Hi Richard, just been by to read and re-read.... Fascinating, and enjoyable to read the thinking and doing behind the 'finished work'.... Believe it or not Wagner is my - (let me get this right) great-grandmother's uncle on my mothers side...finally a claim to fame...however I too find his operas a little boorish to listen to the whole thing (sorry Unc.) Hope that August finds you well.

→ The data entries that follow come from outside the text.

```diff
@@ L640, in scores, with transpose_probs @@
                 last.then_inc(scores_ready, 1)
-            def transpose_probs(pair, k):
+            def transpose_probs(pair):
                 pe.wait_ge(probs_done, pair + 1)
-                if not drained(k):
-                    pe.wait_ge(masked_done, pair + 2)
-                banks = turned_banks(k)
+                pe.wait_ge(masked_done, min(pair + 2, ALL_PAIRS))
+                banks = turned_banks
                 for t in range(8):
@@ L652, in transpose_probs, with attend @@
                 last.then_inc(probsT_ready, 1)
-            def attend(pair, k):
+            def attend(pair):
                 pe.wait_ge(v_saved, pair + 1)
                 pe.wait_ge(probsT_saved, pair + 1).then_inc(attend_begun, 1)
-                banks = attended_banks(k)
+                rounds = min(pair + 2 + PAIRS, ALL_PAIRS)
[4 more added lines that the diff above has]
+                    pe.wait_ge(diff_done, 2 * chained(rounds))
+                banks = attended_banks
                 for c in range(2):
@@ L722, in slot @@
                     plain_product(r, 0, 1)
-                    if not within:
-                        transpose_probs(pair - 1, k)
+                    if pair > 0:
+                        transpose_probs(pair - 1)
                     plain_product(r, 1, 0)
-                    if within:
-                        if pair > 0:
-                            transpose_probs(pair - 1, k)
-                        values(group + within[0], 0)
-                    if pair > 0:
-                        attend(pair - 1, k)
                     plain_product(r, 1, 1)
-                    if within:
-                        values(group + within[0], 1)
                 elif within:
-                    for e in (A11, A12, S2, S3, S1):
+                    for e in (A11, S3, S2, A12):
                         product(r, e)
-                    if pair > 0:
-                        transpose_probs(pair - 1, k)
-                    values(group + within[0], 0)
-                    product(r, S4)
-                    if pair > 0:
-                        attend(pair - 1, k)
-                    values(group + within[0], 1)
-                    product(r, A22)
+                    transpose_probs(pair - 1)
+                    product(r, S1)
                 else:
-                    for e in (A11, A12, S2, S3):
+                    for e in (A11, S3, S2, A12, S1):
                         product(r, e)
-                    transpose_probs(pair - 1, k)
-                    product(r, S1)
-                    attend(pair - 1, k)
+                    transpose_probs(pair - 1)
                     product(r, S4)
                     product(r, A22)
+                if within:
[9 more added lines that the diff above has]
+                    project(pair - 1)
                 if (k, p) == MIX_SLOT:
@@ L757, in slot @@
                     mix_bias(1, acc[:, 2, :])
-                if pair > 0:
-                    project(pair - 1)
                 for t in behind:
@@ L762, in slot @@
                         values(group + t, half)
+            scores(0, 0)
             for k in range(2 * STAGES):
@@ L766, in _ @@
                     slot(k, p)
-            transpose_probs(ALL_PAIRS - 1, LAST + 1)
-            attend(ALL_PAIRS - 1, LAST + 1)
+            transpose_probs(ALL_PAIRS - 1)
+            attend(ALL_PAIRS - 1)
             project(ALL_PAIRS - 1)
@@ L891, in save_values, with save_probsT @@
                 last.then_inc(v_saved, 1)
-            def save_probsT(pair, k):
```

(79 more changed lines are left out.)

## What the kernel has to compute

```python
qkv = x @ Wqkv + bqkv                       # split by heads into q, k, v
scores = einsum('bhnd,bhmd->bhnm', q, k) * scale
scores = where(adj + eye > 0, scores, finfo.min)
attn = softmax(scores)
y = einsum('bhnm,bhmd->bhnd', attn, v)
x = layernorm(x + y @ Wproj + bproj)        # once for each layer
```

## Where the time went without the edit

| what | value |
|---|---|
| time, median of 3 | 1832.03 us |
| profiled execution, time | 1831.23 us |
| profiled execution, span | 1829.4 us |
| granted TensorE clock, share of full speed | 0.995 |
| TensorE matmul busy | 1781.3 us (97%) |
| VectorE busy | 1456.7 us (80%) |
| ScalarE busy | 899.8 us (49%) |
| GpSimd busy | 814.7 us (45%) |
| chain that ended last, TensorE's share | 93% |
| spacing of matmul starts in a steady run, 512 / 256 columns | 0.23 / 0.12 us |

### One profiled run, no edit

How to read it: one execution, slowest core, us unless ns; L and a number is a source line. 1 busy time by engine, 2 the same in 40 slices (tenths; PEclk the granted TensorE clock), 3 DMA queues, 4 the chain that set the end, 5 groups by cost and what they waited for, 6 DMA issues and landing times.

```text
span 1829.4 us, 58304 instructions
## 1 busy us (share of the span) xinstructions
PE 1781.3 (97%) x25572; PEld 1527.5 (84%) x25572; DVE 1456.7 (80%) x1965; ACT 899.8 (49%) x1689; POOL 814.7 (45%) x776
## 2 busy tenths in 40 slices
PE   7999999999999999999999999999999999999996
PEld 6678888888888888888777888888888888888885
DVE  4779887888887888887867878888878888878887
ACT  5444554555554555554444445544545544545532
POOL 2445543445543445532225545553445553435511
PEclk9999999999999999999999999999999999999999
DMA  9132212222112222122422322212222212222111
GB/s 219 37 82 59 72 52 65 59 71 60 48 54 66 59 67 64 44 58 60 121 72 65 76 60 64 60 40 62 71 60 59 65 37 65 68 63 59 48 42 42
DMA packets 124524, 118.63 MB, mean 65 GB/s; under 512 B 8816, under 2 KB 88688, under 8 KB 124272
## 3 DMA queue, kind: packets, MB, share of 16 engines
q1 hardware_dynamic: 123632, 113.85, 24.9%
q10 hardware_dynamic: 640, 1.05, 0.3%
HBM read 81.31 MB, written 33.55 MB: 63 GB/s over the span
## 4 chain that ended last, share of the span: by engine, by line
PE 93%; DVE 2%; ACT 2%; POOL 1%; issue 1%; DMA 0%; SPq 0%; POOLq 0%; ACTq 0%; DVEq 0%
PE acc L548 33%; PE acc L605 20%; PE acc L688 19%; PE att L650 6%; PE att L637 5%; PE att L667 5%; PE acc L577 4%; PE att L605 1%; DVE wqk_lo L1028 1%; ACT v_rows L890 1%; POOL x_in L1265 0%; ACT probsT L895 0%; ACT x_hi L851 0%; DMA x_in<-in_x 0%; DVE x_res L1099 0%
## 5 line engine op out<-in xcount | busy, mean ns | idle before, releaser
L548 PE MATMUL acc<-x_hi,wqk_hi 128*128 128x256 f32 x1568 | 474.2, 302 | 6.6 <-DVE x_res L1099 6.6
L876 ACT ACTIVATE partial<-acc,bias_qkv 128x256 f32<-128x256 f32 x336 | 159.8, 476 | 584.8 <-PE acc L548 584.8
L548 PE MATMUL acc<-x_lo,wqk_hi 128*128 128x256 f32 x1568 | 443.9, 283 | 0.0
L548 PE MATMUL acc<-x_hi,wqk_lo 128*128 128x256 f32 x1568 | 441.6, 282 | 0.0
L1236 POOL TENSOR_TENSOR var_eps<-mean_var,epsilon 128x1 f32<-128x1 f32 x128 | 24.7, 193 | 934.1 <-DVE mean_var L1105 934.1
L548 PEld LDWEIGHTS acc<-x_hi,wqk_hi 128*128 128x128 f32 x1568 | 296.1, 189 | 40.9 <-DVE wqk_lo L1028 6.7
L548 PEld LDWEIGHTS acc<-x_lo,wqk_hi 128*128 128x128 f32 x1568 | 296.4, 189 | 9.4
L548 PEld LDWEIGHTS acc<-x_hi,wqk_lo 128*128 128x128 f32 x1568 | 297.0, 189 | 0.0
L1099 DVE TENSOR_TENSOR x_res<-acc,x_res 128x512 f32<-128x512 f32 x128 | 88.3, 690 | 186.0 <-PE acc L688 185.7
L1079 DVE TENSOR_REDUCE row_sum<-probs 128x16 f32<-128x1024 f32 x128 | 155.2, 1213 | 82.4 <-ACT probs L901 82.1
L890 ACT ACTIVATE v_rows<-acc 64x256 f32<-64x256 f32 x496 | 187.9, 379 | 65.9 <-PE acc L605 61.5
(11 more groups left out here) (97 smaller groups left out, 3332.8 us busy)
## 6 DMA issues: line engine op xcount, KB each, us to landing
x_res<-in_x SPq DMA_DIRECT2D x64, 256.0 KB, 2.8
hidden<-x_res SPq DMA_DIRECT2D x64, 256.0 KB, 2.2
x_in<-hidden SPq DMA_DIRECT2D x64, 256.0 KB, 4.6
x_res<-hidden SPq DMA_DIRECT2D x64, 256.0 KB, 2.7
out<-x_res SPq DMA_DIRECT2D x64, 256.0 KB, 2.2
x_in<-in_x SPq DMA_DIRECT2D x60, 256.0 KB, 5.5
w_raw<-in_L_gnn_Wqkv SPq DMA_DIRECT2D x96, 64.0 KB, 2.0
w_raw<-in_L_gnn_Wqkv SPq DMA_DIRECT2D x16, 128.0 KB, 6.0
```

Regards, L-J :)
 
Posted by L-J Stockman on Monday, August 18, 2008 - 2:32 AM
[Reply to this
Richard
Richard Taylor

 
Re Wagner - I imagine you would have to see his Operas AND hear them (preferably at Bayreuth if you could get there and afford to pay for it all) - I like it when we first encounter Alberich the Dwarf and then you hear on of his Leitmotifs - the tinkling and tonkling of the hammer as the slaves make or forge the magic ring of gold - but so sit through all three works could be an ordeal (I had them from the Library once and the whole opera sequence (The Ring Cycle) was bit much -but it is meant to combine the visual, Wagner's own lyrics and drama and was in a revolutionary musical style that influenced such as Debussy, Schoenberg and others - in fact all modern music has distant or close derivations form Wagner's innovations -The Flying Dutchmen is a magnificent work BTW. Eliot, Joyce and others all were fascinated by the Grail legend via Tristan and Isolde but it doesn't interest me much... it seems rather trivial to me... I just like words and language!

Interesting that you are related to Wagner -his son or nepwhew was a Nazi -


"... after the rain of red rocks,

I writhed in Wagnerian,

That Hitler (and I) so loved. (But we both

loved/feared grails and waters.)

We reappeared at the ending time,

And all applauded - ..."


Wagner broke with Nietzsche as Nietzsche violently disapproved of Wagner's anti-Semitic diatribes.

I just love words and word combinations - word magic. Hence my "satire" of The Waste Land (I have known it by heart since I was about 18 in 1966 or so) is a kind of Homage (to Eliot) as well as originally actually being a practice exercise... It is also perhaps even "comic" - seen from certain angles.